Where the material below has a line containing "bias = jax.random.normal(k3, (OUTDIM,), dtype=jnp.float32)", start repeating exactly, and keep going through the line containing "b, n = (4, 512)", with no other lines.

═══

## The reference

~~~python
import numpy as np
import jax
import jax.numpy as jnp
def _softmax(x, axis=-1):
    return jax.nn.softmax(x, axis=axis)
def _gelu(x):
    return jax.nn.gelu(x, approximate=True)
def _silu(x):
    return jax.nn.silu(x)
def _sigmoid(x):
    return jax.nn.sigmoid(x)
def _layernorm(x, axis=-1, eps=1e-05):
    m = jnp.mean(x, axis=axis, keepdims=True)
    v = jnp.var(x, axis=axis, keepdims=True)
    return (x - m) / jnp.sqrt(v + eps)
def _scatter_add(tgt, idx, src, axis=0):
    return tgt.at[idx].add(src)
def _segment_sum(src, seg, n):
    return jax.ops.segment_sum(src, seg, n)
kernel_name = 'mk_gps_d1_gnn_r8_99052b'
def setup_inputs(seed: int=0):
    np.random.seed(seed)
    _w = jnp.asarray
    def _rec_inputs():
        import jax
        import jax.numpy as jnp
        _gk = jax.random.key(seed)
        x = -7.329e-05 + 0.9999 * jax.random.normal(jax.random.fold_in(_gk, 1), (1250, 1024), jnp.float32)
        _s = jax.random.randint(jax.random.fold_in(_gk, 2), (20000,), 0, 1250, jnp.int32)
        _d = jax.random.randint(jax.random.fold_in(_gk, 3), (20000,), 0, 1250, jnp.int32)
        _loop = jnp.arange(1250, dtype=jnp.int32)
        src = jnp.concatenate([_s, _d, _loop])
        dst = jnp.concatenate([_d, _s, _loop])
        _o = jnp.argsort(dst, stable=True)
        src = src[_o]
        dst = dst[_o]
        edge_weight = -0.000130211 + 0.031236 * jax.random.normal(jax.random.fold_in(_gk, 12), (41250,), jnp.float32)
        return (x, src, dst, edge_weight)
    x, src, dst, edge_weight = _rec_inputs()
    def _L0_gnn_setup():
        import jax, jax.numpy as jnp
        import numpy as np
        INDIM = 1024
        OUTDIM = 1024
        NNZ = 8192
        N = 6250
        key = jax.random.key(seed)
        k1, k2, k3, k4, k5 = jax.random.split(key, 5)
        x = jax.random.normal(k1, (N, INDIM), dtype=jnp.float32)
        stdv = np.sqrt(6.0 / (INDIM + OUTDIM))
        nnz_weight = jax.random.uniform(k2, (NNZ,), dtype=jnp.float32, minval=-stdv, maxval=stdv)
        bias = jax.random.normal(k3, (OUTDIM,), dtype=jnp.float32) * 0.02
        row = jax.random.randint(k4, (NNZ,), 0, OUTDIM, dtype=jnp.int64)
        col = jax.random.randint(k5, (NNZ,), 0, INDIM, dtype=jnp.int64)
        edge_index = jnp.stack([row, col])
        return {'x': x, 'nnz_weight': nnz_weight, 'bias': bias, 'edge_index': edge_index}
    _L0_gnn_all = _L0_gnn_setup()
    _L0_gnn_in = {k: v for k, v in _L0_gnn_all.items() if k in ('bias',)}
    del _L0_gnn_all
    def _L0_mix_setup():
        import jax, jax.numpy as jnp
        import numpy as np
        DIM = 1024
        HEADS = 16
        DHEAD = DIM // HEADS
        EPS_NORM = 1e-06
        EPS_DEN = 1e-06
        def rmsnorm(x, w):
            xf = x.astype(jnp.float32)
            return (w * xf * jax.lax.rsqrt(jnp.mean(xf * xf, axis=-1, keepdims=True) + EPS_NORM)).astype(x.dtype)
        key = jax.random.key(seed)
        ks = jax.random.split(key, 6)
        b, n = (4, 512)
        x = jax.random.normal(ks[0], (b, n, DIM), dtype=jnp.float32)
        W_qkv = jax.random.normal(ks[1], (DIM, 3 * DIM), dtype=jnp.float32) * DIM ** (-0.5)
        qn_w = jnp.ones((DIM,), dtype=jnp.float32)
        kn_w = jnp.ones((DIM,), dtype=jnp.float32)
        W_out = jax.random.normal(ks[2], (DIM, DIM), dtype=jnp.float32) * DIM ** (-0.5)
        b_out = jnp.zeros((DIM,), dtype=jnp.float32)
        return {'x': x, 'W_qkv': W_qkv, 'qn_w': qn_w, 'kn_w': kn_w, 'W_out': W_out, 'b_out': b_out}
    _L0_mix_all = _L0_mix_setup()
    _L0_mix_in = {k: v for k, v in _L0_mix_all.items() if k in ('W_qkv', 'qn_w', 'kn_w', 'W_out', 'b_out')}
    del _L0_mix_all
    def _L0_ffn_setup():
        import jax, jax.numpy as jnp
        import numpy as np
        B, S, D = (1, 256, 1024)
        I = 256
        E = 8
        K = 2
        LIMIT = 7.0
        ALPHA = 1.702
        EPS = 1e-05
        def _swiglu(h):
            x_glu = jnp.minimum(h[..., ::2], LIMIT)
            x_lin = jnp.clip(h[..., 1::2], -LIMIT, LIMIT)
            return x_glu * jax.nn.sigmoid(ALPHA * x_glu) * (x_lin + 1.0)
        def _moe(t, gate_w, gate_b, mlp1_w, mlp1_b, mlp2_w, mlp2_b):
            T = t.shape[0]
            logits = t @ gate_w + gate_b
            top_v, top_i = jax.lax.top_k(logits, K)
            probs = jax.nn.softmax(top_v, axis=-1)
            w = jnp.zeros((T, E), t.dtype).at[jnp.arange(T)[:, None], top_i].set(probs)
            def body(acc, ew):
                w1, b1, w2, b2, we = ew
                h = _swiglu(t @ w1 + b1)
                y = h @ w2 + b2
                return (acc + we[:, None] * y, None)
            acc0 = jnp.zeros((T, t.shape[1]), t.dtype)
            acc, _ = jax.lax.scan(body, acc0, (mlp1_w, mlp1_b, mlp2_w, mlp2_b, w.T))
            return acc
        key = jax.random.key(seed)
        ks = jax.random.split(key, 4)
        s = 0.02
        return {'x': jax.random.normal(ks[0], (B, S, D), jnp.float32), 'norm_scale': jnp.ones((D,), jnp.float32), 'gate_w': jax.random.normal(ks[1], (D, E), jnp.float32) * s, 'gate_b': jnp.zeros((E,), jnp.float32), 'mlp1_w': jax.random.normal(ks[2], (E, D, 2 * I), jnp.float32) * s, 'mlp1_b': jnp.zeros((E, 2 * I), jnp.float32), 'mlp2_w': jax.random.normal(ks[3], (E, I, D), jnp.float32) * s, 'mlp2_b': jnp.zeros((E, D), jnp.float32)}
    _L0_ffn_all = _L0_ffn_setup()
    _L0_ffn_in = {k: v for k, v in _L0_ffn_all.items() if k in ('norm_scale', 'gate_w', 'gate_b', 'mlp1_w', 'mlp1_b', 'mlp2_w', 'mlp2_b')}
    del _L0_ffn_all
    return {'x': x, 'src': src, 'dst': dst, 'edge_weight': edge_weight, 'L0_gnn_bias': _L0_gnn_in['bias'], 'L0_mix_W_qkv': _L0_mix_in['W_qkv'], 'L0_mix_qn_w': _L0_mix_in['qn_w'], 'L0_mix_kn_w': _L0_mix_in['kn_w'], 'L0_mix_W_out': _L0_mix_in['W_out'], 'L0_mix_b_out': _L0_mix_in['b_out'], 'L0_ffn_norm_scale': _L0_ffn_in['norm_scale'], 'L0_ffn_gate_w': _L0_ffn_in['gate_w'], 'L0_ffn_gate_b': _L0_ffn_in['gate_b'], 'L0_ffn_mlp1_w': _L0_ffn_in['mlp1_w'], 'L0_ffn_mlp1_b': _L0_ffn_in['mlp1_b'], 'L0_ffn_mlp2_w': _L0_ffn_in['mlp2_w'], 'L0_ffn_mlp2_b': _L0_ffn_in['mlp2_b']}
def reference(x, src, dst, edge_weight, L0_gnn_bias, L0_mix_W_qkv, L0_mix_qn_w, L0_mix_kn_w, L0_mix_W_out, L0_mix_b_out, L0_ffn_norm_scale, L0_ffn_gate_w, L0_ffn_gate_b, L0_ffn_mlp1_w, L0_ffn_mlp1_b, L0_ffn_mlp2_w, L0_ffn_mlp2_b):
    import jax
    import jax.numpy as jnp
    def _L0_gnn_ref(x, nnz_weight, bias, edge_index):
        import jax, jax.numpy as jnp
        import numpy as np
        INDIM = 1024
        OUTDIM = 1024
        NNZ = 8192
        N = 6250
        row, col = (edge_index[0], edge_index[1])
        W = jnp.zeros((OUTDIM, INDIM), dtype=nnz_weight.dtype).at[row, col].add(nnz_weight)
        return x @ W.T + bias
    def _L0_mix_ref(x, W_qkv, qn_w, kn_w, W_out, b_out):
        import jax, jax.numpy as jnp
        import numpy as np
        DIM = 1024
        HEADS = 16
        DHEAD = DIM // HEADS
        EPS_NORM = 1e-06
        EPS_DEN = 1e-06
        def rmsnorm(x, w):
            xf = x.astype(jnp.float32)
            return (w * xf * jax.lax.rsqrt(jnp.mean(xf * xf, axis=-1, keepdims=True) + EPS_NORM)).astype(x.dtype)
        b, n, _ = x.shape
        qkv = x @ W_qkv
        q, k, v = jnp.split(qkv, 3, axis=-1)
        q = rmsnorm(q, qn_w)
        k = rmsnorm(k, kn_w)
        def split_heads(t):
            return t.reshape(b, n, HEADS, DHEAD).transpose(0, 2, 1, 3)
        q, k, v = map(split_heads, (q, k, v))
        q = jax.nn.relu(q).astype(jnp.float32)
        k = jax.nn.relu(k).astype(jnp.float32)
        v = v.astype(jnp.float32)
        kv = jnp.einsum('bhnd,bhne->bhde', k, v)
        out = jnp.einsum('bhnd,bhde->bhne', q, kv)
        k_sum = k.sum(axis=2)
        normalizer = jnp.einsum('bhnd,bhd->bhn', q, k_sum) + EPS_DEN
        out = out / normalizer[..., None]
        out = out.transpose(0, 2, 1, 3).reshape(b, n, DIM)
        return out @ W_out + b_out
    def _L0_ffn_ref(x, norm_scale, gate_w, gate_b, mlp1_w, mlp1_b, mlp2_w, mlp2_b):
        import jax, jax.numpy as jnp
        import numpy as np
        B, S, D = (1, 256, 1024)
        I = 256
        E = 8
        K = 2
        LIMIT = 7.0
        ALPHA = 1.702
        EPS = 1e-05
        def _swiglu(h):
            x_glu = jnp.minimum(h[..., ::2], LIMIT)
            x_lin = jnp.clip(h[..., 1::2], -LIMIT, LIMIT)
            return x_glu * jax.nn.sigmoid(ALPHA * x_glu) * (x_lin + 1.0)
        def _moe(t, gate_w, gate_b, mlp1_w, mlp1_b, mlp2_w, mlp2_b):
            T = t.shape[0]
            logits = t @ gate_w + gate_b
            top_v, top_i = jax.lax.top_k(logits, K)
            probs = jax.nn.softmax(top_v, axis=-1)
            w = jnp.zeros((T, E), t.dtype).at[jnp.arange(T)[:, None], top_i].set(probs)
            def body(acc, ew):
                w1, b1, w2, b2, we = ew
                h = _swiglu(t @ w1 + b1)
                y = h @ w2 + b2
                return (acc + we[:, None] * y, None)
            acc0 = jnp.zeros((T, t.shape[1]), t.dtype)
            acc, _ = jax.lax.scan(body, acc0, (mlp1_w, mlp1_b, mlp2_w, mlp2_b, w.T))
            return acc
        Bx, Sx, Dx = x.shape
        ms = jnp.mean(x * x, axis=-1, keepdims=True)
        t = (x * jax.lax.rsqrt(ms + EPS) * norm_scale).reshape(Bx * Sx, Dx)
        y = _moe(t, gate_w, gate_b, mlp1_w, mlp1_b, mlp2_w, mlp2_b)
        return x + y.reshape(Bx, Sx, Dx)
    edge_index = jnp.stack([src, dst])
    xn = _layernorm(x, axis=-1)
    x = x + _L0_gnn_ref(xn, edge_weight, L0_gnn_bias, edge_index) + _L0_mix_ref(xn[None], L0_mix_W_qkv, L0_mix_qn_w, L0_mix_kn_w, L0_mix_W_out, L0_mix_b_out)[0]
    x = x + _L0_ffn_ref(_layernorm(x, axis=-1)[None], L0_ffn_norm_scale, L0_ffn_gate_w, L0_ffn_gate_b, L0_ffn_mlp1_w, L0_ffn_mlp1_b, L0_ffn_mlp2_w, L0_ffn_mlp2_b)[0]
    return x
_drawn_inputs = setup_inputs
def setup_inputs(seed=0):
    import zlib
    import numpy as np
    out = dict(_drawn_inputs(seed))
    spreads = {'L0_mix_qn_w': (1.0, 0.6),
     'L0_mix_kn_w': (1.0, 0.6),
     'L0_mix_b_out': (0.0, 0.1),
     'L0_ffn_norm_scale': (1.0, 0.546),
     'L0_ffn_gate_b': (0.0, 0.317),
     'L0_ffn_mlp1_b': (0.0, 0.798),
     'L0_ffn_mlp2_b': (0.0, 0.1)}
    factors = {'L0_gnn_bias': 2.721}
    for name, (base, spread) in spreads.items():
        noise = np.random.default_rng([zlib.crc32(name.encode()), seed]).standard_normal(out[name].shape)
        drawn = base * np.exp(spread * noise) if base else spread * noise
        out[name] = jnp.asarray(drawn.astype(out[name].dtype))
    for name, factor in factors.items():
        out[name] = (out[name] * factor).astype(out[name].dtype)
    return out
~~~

═══

*Response area*.
        bias = jax.random.normal(k3, (OUTDIM,), dtype=jnp.float32) * 0.02
        row = jax.random.randint(k4, (NNZ,), 0, OUTDIM, dtype=jnp.int64)
        col = jax.random.randint(k5, (NNZ,), 0, INDIM, dtype=jnp.int64)
        edge_index = jnp.stack([row, col])
        return {'x': x, 'nnz_weight': nnz_weight, 'bias': bias, 'edge_index': edge_index}
    _L0_gnn_all = _L0_gnn_setup()
    _L0_gnn_in = {k: v for k, v in _L0_gnn_all.items() if k in ('bias',)}
    del _L0_gnn_all
    def _L0_mix_setup():
        import jax, jax.numpy as jnp
        import numpy as np
        DIM = 1024
        HEADS = 16
        DHEAD = DIM // HEADS
        EPS_NORM = 1e-06
        EPS_DEN = 1e-06
        def rmsnorm(x, w):
            xf = x.astype(jnp.float32)
            return (w * xf * jax.lax.rsqrt(jnp.mean(xf * xf, axis=-1, keepdims=True) + EPS_NORM)).astype(x.dtype)
        key = jax.random.key(seed)
        ks = jax.random.split(key, 6)
        b, n = (4, 512)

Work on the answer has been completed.